Scale production was the goal of Yadea. Zhou said at the talk show that the firm was seeking to bring sodium batteries to tens of millions of ordinary commuters by not only fitting them into two-wheelers, but also building a charging ecosystem to enable people to use these models without stress.

To test the waters, in 2024 Yadea began a pilot programme with 150,000 food delivery couriers working in Shenzhen, a mega city of 17.8 million people in southern China, reported Shenzhen News. The goal was to enable them to hand in a spent Yadea sodium-ion batteries at its partners' battery-swapping stations in exchange for a fully charged one within 30 seconds, Yadea said.

Yadea and other companies, such as battery-swapping firm Dudu Huandian, have grown so rapidly in Shenzhen the city now aims to become a "battery-swapping city". It aims to install 20,000 charging or swapping pods for various types of batteries for electric scooters in 2025, and 50,000 by 2027, according to Shenzhen Electric Bicycle Industry Association, a trade body that is working with the Shenzhen government to promote battery swapping. The city – which already has a "battery-swapping park" – will build a vast network of battery swapping facilities to enable residents to find a station every five minutes, the trade body says.

Boom and bust

Sodium-ion and lithium-ion batteries have similar structures. The main difference is the ions they use – the particles shuttling back and forth between a battery's positive and negative sides to store and release energy.
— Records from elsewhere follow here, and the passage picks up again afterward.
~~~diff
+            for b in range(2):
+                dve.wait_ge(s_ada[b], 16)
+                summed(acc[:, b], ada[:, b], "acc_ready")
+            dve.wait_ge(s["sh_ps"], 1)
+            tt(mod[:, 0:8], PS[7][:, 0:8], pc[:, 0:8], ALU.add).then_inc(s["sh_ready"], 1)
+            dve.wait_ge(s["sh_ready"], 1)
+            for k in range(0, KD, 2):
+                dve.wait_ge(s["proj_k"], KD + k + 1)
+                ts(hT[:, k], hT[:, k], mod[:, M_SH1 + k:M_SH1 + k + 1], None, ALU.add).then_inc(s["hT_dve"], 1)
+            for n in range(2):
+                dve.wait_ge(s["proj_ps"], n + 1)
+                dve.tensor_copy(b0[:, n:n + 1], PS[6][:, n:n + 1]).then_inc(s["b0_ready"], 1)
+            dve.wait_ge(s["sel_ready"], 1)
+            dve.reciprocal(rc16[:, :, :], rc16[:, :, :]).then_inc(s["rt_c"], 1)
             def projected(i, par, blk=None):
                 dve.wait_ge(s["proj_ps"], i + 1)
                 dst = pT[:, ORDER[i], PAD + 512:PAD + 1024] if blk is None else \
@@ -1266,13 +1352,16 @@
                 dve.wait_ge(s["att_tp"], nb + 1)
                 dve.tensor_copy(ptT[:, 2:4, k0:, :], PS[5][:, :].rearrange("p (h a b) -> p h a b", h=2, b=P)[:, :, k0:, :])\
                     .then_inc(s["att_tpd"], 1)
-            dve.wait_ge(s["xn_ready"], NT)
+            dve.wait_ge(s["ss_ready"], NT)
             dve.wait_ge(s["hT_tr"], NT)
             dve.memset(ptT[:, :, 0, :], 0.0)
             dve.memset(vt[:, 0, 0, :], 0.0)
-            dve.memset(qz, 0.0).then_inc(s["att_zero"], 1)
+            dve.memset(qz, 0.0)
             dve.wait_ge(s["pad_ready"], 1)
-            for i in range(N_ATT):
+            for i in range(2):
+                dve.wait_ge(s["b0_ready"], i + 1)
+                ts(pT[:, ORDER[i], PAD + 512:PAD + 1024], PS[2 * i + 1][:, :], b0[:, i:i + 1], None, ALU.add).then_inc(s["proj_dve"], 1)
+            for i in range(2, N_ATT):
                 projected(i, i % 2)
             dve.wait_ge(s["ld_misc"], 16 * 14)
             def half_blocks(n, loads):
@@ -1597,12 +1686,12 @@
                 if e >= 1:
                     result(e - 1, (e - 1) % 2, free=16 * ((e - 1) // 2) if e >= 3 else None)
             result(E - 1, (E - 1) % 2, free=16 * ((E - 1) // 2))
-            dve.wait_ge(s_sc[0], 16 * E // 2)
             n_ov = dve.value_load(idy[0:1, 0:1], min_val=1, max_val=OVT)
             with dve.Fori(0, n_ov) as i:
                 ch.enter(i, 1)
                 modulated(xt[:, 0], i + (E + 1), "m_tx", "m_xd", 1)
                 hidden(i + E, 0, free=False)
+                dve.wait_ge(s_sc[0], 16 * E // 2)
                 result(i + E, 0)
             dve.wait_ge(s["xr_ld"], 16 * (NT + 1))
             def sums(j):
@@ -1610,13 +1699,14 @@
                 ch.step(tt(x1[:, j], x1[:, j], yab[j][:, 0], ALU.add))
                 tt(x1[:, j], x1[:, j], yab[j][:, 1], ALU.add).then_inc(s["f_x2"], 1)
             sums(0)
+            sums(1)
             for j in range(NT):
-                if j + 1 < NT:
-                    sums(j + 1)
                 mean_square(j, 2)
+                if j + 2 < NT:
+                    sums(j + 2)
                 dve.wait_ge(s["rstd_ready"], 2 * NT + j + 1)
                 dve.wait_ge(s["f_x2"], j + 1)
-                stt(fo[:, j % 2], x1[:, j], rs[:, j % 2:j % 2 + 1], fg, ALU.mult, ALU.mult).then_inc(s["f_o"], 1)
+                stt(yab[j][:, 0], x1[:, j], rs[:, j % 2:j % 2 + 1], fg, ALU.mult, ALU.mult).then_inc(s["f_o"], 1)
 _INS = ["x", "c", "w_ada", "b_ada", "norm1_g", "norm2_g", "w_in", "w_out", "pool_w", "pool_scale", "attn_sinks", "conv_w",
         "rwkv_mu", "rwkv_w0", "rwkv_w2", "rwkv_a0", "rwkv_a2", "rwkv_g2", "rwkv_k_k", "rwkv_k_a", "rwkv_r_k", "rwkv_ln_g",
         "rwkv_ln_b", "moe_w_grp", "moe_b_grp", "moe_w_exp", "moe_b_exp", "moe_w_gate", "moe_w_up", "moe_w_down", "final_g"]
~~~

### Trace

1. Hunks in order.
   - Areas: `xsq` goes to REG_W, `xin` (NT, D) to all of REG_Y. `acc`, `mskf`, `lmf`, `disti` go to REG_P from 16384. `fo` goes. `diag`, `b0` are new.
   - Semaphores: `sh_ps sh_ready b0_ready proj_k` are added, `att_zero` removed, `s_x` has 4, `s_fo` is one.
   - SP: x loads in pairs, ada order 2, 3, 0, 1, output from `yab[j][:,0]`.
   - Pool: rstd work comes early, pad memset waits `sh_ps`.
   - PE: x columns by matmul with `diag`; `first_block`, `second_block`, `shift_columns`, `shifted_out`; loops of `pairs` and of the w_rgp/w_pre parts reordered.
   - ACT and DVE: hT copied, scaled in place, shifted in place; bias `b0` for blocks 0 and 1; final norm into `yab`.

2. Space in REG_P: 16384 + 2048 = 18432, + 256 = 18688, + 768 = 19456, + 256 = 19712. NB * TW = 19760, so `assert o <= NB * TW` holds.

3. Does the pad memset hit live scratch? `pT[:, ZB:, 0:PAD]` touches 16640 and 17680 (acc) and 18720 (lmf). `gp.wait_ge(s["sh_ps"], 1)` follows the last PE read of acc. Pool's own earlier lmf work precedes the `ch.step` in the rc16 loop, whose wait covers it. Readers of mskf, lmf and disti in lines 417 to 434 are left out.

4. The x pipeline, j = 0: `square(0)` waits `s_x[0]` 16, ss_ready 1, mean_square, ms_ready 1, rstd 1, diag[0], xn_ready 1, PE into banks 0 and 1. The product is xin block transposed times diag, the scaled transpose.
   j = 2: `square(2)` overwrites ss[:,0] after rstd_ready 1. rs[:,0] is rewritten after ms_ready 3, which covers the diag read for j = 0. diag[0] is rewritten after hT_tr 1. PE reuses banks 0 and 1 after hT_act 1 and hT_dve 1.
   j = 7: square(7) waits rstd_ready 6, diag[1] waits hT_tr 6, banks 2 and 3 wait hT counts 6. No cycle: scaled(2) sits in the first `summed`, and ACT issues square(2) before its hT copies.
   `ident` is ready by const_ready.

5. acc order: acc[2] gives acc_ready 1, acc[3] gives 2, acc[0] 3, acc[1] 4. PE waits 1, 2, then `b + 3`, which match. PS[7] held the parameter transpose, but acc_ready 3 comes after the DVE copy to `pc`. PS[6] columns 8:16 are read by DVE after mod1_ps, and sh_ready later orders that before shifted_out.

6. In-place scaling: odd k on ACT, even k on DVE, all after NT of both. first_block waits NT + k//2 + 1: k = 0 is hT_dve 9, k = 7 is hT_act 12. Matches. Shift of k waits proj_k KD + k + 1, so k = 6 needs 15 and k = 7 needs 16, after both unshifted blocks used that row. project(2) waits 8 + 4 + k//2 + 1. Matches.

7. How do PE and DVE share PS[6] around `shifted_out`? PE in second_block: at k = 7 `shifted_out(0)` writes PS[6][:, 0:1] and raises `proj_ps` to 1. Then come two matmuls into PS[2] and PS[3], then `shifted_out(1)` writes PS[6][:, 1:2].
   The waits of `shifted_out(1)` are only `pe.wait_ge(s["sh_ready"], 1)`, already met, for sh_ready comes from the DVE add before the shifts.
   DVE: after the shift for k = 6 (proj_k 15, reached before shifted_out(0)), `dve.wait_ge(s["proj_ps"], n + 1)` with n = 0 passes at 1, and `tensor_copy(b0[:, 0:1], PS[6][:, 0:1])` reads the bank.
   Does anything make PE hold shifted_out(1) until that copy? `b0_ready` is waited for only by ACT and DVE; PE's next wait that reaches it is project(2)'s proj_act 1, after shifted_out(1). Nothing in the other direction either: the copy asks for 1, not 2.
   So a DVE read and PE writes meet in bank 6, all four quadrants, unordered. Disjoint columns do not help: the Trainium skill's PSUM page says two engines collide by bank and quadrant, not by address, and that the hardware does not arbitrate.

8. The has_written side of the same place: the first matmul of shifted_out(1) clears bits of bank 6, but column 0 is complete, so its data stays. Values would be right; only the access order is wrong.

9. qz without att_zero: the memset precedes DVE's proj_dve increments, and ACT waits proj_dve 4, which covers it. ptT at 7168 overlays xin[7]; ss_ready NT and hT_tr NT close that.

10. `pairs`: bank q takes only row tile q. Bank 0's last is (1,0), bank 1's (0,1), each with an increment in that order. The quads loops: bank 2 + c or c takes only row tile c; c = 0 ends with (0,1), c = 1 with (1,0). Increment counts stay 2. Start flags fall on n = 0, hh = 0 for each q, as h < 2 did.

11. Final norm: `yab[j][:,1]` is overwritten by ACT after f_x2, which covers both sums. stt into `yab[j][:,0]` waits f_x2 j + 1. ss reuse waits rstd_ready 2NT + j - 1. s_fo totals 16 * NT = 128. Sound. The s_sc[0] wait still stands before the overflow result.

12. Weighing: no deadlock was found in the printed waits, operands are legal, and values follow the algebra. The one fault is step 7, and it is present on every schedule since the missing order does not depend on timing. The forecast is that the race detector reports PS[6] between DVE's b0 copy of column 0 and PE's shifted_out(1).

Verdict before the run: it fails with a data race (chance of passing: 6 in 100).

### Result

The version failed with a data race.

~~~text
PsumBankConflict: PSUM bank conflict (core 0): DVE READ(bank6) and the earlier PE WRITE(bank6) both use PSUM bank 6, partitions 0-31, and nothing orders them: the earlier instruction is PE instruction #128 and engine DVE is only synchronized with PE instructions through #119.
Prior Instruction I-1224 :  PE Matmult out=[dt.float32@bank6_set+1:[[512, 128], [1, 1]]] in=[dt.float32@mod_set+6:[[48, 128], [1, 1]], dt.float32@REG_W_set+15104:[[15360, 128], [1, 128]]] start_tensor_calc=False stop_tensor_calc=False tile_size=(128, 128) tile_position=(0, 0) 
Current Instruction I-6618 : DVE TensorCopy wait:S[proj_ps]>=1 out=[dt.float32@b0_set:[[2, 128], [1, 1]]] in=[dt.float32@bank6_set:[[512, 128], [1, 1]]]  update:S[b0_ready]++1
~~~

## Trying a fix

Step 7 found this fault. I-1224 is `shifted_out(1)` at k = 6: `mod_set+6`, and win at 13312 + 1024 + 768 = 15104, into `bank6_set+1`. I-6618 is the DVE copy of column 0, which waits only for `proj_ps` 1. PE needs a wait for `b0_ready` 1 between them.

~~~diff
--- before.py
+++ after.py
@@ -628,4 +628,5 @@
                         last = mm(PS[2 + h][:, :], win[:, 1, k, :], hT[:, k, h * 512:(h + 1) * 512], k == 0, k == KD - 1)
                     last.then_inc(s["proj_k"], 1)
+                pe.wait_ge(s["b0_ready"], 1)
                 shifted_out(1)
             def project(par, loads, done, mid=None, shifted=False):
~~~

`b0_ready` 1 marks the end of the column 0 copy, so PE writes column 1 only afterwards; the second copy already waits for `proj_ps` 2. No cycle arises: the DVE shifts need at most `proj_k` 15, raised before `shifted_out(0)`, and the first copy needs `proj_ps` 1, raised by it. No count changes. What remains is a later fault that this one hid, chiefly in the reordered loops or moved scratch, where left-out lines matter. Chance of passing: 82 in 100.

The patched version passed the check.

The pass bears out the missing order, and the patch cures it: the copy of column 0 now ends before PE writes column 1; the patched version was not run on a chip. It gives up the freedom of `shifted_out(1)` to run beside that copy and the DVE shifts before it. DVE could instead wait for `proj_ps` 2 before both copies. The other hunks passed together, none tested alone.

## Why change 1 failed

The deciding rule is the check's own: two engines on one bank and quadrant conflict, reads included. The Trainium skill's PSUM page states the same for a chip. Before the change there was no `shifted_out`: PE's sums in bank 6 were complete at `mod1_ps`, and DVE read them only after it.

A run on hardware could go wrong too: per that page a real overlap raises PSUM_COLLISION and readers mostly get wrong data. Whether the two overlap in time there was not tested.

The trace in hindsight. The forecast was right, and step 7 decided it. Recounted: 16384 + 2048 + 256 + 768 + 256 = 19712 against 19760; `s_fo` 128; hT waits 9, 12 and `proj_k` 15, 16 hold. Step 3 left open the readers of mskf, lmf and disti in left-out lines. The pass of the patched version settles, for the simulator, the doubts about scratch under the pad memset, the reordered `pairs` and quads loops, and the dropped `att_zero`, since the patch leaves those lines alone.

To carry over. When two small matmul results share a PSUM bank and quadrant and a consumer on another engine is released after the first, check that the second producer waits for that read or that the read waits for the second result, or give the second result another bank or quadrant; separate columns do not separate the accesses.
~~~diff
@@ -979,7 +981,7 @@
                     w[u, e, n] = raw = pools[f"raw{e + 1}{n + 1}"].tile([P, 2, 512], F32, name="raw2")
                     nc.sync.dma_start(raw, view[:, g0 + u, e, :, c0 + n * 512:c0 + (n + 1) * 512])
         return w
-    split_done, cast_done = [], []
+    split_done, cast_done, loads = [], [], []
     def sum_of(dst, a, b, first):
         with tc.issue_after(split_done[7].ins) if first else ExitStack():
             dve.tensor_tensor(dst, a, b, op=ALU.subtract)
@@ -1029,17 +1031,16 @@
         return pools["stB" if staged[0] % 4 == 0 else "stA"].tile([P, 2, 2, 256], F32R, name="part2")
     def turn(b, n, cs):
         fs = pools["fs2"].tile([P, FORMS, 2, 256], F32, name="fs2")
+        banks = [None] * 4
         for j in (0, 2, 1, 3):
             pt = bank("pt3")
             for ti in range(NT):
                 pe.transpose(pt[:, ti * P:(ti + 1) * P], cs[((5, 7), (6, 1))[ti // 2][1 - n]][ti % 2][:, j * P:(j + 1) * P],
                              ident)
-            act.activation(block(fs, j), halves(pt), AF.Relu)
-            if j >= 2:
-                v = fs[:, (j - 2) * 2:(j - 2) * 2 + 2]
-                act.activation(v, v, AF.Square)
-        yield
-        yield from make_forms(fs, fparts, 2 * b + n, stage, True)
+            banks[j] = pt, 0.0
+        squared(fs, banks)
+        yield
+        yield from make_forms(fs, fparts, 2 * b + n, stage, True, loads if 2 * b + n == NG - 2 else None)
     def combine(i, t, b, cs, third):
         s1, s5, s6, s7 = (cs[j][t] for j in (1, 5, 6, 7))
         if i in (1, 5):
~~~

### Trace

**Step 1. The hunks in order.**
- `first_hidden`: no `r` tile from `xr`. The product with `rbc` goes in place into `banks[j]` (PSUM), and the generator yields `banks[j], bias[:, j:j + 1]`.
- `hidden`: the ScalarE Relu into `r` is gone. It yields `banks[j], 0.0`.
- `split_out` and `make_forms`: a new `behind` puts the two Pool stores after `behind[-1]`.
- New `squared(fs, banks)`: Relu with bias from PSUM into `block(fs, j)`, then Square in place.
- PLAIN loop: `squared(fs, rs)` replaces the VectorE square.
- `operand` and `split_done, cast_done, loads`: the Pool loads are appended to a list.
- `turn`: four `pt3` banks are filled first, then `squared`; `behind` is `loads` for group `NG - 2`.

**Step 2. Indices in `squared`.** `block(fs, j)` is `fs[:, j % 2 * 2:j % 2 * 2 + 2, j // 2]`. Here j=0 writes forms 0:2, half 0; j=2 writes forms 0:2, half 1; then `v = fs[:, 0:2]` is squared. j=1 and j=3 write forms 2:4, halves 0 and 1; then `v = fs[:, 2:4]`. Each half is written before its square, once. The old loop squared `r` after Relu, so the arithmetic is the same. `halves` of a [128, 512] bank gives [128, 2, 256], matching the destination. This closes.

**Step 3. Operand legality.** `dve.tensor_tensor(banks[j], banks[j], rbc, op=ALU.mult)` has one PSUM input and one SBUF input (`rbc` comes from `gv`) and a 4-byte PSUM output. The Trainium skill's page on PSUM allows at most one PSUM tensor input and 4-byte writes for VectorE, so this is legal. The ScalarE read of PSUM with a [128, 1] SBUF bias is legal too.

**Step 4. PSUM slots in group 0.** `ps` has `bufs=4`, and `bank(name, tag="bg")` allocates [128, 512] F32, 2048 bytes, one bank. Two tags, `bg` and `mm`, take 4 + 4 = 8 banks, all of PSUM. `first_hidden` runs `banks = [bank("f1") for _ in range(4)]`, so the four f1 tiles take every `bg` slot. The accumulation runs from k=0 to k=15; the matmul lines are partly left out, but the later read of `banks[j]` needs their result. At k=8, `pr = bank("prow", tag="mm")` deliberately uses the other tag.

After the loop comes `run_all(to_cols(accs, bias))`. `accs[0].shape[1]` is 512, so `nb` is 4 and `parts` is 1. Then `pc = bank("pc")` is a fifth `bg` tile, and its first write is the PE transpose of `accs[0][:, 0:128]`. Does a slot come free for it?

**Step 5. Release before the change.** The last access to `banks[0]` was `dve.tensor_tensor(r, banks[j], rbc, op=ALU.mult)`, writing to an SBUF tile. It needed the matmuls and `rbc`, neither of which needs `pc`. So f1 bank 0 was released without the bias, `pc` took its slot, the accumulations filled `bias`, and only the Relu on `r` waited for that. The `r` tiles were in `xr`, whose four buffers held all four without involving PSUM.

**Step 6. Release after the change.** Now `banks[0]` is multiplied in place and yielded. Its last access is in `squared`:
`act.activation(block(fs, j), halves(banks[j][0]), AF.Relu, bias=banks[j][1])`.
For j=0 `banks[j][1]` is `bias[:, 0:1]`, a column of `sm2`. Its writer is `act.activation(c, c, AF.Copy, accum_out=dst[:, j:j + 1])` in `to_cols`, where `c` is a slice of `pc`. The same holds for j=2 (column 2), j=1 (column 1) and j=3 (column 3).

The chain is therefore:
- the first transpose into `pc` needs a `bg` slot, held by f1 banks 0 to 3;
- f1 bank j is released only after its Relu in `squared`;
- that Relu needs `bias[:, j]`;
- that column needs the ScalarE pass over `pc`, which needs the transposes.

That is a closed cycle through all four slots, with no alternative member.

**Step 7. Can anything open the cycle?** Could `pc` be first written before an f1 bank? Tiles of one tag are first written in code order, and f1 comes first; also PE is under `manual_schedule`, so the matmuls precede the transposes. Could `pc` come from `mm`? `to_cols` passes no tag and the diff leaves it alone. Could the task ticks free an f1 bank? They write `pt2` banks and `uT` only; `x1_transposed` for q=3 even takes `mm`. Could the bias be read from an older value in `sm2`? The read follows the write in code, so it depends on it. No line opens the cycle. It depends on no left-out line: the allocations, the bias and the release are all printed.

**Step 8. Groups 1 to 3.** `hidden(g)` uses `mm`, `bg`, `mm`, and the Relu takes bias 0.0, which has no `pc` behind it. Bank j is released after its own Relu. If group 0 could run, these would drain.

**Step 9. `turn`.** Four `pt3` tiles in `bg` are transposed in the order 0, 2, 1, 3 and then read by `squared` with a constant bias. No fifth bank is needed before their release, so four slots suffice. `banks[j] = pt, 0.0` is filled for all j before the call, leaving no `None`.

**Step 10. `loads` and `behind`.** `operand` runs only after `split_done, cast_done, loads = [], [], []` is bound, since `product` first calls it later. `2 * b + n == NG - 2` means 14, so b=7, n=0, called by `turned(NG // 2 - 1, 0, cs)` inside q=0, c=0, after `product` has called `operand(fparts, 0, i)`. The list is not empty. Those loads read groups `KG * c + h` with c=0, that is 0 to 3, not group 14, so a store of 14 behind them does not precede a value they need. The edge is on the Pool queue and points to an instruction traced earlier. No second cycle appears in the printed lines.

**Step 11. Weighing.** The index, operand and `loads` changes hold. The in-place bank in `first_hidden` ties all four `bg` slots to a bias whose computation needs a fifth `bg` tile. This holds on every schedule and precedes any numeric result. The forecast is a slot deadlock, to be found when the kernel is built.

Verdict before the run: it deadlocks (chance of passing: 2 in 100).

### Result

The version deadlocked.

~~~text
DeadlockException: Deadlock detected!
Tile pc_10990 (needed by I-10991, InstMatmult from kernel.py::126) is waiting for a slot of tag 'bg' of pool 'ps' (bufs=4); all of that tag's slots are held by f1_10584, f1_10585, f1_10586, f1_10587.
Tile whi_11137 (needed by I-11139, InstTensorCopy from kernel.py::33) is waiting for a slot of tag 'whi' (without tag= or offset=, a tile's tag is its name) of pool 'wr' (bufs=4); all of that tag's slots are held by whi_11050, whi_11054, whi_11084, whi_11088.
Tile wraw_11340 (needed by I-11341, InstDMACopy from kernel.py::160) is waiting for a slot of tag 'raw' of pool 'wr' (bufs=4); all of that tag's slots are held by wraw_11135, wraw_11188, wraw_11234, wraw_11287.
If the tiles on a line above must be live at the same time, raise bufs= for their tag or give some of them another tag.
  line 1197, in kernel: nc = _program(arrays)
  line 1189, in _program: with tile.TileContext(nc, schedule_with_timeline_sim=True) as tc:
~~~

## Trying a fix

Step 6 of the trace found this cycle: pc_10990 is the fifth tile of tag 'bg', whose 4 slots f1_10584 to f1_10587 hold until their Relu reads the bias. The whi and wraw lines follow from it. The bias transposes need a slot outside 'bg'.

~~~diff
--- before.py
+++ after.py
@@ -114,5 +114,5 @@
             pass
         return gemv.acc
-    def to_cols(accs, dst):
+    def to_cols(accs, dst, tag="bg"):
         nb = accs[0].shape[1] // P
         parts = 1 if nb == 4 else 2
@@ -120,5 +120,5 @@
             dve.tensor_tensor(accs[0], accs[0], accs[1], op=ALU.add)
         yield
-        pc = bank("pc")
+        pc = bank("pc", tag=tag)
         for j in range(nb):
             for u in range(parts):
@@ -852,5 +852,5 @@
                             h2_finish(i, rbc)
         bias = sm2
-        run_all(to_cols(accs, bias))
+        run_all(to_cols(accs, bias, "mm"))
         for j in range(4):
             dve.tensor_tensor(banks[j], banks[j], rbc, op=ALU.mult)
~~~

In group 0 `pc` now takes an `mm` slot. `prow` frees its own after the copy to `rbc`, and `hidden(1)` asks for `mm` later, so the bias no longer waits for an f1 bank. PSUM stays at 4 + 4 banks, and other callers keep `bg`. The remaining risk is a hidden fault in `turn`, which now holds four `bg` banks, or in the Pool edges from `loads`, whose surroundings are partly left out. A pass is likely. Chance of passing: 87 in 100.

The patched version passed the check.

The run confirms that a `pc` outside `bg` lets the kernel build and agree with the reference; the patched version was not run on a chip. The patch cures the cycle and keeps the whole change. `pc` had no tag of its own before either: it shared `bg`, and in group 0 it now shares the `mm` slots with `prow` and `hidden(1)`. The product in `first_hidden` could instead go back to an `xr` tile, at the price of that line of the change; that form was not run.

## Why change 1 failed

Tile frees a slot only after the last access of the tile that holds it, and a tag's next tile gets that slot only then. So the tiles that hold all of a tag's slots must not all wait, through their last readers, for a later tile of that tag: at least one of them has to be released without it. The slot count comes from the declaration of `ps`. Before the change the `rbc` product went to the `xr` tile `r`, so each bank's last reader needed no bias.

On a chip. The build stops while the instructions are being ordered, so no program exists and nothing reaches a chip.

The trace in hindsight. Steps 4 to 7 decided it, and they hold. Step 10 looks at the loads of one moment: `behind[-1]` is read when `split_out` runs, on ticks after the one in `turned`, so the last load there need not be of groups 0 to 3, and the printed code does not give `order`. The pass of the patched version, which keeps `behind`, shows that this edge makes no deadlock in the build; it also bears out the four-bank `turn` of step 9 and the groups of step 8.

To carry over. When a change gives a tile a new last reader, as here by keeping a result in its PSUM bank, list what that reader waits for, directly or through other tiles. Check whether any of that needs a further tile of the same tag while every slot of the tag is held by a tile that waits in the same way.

Sodium is widely dispersed in the sea and the Earth's crust, making it about 400 times more abundant than lithium. Sodium-ion cells are therefore more accessible and potentially cheaper to produce at scale. They could also free the battery industry from choking points in current supply chains.

Lithium ore is currently predominantly mined in Australia, China and Chile, but the processing of the mineral is concentrated in China, which has nearly 60% of the world's lithium-refining capacity.

Sodium-ion batteries are not a recent invention. Their fate has been intertwined with that of lithium-ion batteries. The research and development of both cells began about half a century ago, with Japan leading the global effort. But after Japanese electronics company Sony launched the world's first lithium-ion battery in 1991, its huge commercial success led the development of sodium-ion technology to be largely paused – until the beginning of this decade. By then, China had become the dominant battery force worldwide through years of an industrial push by the government.